Parecer da Procuradoria Regional Eleitoral acolhe parcialmente representação apresentada por Duda Hidalgo (PT) e aponta que peças do candidato a deputado estadual do PL contrariam decisão do STF; caso ainda será decidido pela Justiça Eleitoral
Por Gabrielle Tricanico | ELEIÇÕES 2026 | RIBEIRÃO PRETO
A disputa por uma cadeira na Assembleia Legislativa de São Paulo ganhou um novo capítulo nos tribunais. A Procuradoria Regional Eleitoral de São Paulo se manifestou pela procedência parcial de uma representação contra a campanha de Lucas Bove (PL), candidato a deputado estadual, por causa da utilização da imagem do ex-presidente Jair Bolsonaro em material eleitoral espalhado por Ribeirão Preto, no interior paulista.
A representação foi apresentada pela vereadora de Ribeirão Preto e também candidata a deputada estadual Duda Hidalgo (PT). O parecer do Ministério Público Eleitoral foi assinado pelo procurador regional eleitoral auxiliar Uendel Domingues Ugatti no domingo (30) e encaminhado para análise da Justiça Eleitoral.
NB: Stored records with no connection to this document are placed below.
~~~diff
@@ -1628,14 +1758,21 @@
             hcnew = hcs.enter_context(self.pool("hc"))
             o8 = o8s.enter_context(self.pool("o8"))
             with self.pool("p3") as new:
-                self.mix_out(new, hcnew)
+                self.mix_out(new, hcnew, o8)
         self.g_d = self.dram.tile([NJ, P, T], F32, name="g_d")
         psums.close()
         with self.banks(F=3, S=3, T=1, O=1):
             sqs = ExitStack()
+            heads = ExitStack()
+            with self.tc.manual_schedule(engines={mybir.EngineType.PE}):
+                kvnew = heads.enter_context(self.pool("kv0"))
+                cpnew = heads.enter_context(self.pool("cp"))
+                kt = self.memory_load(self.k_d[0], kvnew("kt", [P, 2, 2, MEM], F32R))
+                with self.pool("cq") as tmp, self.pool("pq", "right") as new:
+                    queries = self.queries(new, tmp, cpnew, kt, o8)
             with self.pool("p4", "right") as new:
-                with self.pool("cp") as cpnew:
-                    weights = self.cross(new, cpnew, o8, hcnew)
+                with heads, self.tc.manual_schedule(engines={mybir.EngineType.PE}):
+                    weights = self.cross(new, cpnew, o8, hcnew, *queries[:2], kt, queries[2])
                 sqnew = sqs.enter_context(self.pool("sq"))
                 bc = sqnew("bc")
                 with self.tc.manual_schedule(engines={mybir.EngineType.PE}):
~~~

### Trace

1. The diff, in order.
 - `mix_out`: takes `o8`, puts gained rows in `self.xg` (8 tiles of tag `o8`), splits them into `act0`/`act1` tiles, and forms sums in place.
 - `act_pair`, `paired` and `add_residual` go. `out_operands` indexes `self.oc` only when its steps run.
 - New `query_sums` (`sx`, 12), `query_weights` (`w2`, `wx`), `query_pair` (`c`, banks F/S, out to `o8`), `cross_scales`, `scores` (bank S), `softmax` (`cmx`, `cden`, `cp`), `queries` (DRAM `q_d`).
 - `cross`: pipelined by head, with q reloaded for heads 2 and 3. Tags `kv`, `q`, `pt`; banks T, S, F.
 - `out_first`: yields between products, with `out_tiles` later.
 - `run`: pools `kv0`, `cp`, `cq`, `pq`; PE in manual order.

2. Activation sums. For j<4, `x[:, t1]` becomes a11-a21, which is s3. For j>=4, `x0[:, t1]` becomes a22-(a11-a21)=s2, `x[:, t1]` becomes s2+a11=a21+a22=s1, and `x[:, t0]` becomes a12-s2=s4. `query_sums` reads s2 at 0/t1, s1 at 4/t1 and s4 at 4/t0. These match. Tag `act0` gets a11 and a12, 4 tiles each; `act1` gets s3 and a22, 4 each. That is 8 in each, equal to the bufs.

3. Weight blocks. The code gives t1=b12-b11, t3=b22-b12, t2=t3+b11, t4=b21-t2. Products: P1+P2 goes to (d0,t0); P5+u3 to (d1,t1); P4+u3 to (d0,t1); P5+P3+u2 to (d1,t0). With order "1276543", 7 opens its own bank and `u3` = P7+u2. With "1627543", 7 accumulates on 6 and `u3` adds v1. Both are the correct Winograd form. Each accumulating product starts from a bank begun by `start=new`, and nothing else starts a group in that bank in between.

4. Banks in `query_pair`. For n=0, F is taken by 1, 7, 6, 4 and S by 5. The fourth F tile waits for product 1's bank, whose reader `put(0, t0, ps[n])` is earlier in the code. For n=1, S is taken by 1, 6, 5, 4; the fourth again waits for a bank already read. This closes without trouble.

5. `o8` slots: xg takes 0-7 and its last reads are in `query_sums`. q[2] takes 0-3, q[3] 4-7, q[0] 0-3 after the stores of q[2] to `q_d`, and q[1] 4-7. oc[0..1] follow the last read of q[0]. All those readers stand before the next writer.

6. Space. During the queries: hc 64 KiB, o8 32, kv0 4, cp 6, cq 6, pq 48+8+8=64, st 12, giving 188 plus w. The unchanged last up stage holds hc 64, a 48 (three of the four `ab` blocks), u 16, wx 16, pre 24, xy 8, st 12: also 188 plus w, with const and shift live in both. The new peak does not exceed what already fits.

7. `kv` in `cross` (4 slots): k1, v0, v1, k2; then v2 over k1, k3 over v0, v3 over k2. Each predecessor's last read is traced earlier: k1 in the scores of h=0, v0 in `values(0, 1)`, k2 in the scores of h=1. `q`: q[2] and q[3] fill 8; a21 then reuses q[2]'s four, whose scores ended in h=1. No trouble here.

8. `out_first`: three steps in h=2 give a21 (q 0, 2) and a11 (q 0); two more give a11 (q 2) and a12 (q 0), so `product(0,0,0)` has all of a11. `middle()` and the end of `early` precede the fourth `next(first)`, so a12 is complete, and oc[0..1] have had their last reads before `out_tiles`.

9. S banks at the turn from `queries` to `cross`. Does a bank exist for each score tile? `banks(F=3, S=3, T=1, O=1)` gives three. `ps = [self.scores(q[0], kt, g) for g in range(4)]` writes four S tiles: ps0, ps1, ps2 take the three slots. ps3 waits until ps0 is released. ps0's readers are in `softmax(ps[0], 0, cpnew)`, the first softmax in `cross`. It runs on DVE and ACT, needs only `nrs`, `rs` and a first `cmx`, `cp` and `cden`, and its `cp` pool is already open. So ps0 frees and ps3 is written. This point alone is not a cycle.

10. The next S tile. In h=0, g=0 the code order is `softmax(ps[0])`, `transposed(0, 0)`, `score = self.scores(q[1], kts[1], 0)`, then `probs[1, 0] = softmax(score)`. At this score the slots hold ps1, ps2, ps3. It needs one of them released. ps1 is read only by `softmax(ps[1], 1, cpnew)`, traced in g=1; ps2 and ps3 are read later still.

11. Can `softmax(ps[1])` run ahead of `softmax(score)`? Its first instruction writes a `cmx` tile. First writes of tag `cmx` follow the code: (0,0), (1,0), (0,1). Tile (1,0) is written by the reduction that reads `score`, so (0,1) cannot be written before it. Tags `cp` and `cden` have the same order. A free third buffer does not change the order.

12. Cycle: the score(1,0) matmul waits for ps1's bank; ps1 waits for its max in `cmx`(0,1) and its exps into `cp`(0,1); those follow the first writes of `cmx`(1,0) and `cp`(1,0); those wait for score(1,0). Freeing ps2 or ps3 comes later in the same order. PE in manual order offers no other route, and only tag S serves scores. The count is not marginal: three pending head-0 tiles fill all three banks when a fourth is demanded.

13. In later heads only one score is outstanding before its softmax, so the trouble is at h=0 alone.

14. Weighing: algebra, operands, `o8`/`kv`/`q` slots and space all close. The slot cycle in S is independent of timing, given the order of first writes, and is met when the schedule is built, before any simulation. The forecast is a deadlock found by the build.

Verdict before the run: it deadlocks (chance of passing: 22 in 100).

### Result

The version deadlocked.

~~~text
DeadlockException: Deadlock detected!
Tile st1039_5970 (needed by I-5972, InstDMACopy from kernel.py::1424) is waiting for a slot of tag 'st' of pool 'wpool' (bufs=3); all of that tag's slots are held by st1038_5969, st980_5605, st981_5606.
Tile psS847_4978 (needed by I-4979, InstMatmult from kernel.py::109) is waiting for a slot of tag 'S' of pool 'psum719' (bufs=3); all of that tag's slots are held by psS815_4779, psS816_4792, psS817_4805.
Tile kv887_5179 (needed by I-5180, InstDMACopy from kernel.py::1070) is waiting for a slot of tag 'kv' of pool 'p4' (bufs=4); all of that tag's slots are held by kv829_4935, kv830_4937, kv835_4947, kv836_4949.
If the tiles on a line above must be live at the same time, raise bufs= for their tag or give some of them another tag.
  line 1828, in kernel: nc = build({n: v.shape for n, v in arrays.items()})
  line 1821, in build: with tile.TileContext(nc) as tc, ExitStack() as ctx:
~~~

Portanto, o parecer da Procuradoria não representa, por si só, a decisão final do TRE-SP.
Bolsonaro no centro da disputa eleitoral em Ribeirão Preto
O ponto central da controvérsia está nos wind banners utilizados pela campanha de Bove em Ribeirão Preto. As peças exibem o candidato ao lado de Bolsonaro e também apresentam figuras como o governador Tarcísio de Freitas e o senador Flávio Bolsonaro.
Para a Procuradoria, especificamente a presença da fotografia do ex-presidente contraria determinação do Supremo Tribunal Federal que restringiu manifestações de natureza político-eleitoral de Bolsonaro, inclusive quando realizadas por intermédio de terceiros. Com esse entendimento, o Ministério Público Eleitoral defendeu o recolhimento das peças que contenham a imagem do ex-presidente.
A questão ganha peso porque não envolve apenas uma disputa entre dois candidatos. O julgamento poderá ajudar a delimitar, na campanha de 2026 em São Paulo, até onde candidatos podem explorar eleitoralmente a imagem de Bolsonaro diante das restrições impostas pelo STF.
MP não acolheu integralmente os argumentos contra a propaganda
Há, porém, uma diferença importante. A representação também questionava a forma como os wind banners estavam instalados em pontos de Ribeirão Preto.
Nesse aspecto, a Procuradoria entendeu que as estruturas verificadas sobre calçamentos não se enquadravam na vedação apontada na representação para instalação direta em jardins públicos. Ou seja, o parecer foi parcialmente favorável à ação: o problema identificado pelo MP Eleitoral está principalmente no conteúdo relacionado à imagem de Bolsonaro, e não simplesmente na existência das bandeiras.
A ação apresentada originalmente por Duda Hidalgo também havia solicitado a retirada dos banners e panfletos e levantado questionamentos sobre a utilização da imagem do ex-presidente.
Bove reage e diz que aguardará decisão da Justiça
Lucas Bove reagiu à manifestação da Procuradoria. O candidato classificou a representação como uma demonstração do que considera uma postura “antidemocrática” da esquerda e afirmou que o episódio demonstraria a força política do bolsonarismo. Apesar das críticas, declarou que aguardará e acatará a decisão da Justiça Eleitoral.
O embate também carrega um histórico político entre os envolvidos. Em dezembro de 2024, Bove apresentou na Assembleia Legislativa uma moção de repúdio contra requerimento de Duda Hidalgo aprovado na Câmara de Ribeirão Preto. Agora, os dois estão novamente em lados opostos, desta vez como concorrentes na corrida por vagas na Alesp.
Decisão pode repercutir além de Ribeirão Preto
Embora a propaganda questionada esteja localizada em Ribeirão Preto, a discussão tem dimensão estadual. Bolsonaro permanece como uma referência eleitoral importante para candidatos ligados à direita e ao PL, e uma eventual decisão restringindo o emprego de sua imagem poderá repercutir na estratégia de outras campanhas que pretendam associar seus candidatos ao ex-presidente.
Por enquanto, entretanto, é necessário separar parecer e decisão judicial: a Procuradoria Regional Eleitoral apresentou seu entendimento favorável à retirada da imagem de Bolsonaro das peças de Bove, mas caberá à Justiça Eleitoral definir o destino da propaganda questionada.